The smartest way to see more of China without repacking your bag: pick one great base city, stay put, and radiate outwards. It happens that the country's two most rewarding gay hubs — Shanghai and Chengdu — are also two of its best-connected rail cities, which means you can spend your days in water towns and mountain temples and still be back for a proper night out. Here are the escapes we actually rate, with honest timings.

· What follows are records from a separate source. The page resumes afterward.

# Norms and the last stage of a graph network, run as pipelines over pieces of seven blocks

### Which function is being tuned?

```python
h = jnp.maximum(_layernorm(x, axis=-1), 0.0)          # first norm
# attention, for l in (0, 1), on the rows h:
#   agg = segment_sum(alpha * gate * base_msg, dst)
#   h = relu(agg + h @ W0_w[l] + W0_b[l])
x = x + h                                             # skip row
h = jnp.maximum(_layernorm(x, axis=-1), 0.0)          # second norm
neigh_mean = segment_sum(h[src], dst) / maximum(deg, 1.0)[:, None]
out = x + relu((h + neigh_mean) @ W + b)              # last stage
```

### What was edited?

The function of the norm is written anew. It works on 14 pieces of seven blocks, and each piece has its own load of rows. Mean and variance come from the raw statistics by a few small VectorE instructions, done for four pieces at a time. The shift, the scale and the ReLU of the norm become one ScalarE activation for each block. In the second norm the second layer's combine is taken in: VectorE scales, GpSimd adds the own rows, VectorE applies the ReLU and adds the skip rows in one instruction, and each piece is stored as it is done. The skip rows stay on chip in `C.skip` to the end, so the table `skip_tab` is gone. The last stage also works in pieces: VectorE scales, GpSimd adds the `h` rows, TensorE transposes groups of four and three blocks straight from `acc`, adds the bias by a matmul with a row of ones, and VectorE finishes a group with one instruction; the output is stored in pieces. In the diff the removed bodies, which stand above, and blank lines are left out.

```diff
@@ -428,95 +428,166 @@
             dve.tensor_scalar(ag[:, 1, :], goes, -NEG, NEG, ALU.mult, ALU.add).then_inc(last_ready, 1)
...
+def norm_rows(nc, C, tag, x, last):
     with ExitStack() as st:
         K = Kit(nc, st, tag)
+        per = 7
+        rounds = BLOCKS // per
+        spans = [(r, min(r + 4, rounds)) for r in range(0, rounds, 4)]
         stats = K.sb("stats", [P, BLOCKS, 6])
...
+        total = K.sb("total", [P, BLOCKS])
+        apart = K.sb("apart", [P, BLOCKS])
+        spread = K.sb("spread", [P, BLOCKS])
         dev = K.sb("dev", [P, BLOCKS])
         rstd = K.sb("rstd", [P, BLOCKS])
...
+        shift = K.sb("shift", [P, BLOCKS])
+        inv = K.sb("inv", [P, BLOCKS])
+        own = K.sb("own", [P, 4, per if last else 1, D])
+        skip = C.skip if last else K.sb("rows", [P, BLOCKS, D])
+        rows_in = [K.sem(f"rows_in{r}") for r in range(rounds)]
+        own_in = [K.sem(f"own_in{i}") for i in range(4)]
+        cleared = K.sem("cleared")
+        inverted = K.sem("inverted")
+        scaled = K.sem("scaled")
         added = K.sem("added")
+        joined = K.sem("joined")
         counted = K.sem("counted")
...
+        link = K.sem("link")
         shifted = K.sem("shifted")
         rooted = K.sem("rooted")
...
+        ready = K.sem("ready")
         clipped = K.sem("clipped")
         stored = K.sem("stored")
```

From Shanghai: Zhujiajiao water town
The easiest half-day escape in eastern China: a Ming-and-Qing-era canal town of stone bridges, narrow lanes and boatmen poling tourists under willows — and unlike the more famous water towns, it's reachable on Shanghai's own Metro Line 17, no rail ticket required. Go on a weekday morning, wander before the tour groups thicken, and you're back in the French Concession by mid-afternoon. We've written it up in more detail here.
From Shanghai: Suzhou
Twenty-odd minutes on the high-speed train and you're in the city of classical gardens — UNESCO-listed compositions of rock, water and pavilion that reward slow walking. Pair one big garden with the old canal quarter of Pingjiang Road, add a museum if the weather turns, and treat it as a full day. Trains back to Shanghai run into the late evening, so you can even squeeze in dinner by the canal. More in our Suzhou write-up.
From Shanghai: Hangzhou and West Lake
About an hour by rail, and honestly the hardest of the three to do justice in a day — West Lake is a landscape you amble around rather than tick off, and the tea fields at Longjing deserve their own afternoon. As a day trip it works if you start early; better still, make it an overnight, since Hangzhou has its own quiet gay scene and some lovely places to stay.

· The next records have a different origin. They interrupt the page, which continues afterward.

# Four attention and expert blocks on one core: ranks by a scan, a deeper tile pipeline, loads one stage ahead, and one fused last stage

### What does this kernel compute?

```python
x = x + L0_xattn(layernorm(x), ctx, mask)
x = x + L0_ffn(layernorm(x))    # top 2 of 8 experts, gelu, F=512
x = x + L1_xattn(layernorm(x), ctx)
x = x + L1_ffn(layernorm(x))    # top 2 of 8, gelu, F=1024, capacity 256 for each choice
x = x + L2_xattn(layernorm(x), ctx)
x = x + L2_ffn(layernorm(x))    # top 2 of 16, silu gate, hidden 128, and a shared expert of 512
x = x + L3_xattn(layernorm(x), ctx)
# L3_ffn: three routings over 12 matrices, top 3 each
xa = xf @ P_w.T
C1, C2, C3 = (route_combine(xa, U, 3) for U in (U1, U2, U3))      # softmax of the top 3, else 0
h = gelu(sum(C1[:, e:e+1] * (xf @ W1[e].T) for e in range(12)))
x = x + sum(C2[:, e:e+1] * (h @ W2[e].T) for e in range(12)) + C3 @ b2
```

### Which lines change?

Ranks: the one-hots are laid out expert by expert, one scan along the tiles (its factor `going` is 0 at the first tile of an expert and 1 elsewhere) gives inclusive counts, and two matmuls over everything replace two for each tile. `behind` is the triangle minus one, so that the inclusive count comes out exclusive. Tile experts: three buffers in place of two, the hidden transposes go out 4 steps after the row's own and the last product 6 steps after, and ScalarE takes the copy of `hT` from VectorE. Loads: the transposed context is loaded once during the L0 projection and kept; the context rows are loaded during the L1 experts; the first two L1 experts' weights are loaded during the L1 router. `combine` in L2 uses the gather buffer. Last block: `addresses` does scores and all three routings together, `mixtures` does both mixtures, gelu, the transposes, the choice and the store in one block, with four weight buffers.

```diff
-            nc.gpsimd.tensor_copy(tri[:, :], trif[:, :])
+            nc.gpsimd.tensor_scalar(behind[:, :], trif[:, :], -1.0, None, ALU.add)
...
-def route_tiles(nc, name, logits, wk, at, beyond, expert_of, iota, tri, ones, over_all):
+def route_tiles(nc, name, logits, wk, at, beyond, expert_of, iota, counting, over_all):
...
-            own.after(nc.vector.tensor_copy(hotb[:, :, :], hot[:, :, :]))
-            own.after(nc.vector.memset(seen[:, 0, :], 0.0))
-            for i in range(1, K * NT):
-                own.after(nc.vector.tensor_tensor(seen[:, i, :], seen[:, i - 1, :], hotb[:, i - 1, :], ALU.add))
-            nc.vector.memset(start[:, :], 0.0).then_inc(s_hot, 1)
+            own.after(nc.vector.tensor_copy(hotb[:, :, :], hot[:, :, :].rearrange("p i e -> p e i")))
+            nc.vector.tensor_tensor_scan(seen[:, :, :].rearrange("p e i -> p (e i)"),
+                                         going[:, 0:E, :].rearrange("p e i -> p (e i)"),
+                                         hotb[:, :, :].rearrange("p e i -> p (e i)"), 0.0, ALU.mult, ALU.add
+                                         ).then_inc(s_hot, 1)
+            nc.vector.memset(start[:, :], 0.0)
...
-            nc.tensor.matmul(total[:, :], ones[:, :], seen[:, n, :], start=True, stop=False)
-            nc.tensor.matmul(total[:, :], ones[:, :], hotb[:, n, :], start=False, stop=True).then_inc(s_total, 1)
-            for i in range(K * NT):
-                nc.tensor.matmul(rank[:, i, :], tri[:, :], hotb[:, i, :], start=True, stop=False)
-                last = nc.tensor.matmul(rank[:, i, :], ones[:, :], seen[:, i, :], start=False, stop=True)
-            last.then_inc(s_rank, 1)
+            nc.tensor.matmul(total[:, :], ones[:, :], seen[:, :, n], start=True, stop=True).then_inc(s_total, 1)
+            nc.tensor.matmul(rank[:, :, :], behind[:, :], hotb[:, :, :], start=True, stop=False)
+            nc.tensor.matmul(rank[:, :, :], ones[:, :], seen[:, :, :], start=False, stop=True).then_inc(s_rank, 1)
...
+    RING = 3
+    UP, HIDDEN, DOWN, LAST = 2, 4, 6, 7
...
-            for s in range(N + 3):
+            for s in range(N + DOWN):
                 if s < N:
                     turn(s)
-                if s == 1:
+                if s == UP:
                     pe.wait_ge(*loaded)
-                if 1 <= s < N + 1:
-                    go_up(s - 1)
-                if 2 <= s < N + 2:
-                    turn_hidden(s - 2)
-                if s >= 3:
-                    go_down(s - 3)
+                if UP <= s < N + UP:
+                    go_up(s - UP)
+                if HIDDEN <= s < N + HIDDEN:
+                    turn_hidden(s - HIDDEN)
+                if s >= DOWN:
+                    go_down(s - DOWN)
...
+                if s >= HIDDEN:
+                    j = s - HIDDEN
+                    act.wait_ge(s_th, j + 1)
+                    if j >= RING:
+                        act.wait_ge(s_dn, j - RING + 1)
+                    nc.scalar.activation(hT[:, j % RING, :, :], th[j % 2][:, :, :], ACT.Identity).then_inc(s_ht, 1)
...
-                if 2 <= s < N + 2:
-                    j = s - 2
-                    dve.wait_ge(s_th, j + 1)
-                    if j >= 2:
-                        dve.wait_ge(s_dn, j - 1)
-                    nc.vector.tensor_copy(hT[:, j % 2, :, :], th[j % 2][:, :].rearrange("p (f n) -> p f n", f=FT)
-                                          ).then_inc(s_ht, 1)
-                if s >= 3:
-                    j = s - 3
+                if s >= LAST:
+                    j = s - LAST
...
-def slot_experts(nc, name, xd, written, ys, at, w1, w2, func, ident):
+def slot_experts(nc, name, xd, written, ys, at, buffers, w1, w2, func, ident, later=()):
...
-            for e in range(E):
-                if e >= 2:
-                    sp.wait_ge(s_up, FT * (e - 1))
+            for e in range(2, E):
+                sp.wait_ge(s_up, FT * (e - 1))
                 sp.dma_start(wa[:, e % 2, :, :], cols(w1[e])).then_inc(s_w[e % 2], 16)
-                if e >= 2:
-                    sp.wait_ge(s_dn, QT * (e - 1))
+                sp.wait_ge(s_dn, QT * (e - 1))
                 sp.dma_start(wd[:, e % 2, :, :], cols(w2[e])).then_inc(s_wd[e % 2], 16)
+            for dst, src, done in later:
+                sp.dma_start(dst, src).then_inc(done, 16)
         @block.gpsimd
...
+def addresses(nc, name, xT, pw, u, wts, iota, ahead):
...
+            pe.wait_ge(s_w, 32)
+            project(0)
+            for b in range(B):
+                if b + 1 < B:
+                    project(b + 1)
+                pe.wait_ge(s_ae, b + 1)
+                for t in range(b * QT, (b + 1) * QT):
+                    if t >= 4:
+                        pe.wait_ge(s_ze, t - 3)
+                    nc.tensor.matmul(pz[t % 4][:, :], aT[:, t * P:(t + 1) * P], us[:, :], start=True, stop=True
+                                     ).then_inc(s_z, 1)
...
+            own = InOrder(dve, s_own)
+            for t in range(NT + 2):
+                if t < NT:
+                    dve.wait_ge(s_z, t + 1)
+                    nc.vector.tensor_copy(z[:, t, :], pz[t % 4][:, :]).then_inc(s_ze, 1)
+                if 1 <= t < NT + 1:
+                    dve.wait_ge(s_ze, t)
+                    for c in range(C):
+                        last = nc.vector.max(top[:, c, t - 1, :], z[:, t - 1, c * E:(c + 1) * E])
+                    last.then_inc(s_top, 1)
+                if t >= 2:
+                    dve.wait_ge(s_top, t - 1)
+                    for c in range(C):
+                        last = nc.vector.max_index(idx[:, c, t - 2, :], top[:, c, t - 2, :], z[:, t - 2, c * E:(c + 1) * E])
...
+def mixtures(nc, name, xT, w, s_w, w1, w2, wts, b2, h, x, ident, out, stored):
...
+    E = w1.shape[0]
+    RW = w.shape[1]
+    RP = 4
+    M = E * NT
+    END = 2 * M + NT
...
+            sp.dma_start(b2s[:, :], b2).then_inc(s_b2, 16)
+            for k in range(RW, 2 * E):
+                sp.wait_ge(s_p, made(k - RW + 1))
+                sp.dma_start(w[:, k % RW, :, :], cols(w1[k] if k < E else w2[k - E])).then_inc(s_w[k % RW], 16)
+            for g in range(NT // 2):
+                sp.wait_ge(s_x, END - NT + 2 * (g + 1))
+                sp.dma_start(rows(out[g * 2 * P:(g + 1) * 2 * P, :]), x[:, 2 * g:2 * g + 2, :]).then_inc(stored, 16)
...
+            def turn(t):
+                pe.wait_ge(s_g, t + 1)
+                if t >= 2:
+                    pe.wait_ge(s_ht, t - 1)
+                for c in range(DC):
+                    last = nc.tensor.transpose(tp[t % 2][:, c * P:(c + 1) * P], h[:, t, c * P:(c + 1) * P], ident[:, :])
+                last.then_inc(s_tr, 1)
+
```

From Chengdu: the panda base at dawn
Technically not even a day trip — the Chengdu Research Base of Giant Panda Breeding sits on the city's northern edge — but it earns its place here because timing is everything: pandas are fed and lively in the early morning and comatose by noon. Go at opening, watch the cubs, and you're back in the city centre for lunch with the whole afternoon (and Chengdu's famously friendly night) still ahead of you.
From Chengdu: the Leshan Giant Buddha
An hour or so south by high-speed rail sits the largest stone Buddha on Earth, 71 metres of Tang-dynasty ambition carved into a river cliff. You can climb down the staircase beside it (queues get serious on weekends and holidays) or see it face-on from a river boat, which is quicker and arguably the better photograph. A comfortable, satisfying day out — combine an early train there with a mid-afternoon return.
From Chengdu: Dujiangyan and Qingcheng Shan
One rail line serves both: Dujiangyan, the 2,000-plus-year-old irrigation system that still waters the Chengdu plain (far more beautiful than "ancient waterworks" suggests), and Qingcheng Shan, the misty, forested mountain that Taoism calls one of its birthplaces. Energetic travellers do both in a day; most people are happier picking one and doing it slowly with a teahouse stop.
Making it all work
Every trip above runs on the same toolkit: book rail tickets a day or two ahead in your booking app of choice, carry your passport (it's your rail ID), and have Didi and the metro apps set up for the last mile at each end. If this taste of rail travel gets under your skin, the logical next step is our high-speed rail circuit — the same idea scaled up to a whole trip. And for planning the base cities themselves, start with our trip-planning hub.
Last verified: 3 July 2026. Train frequencies, opening hours and ticket policies change — confirm times and book attractions ahead on the day-of-travel, especially at weekends and public holidays.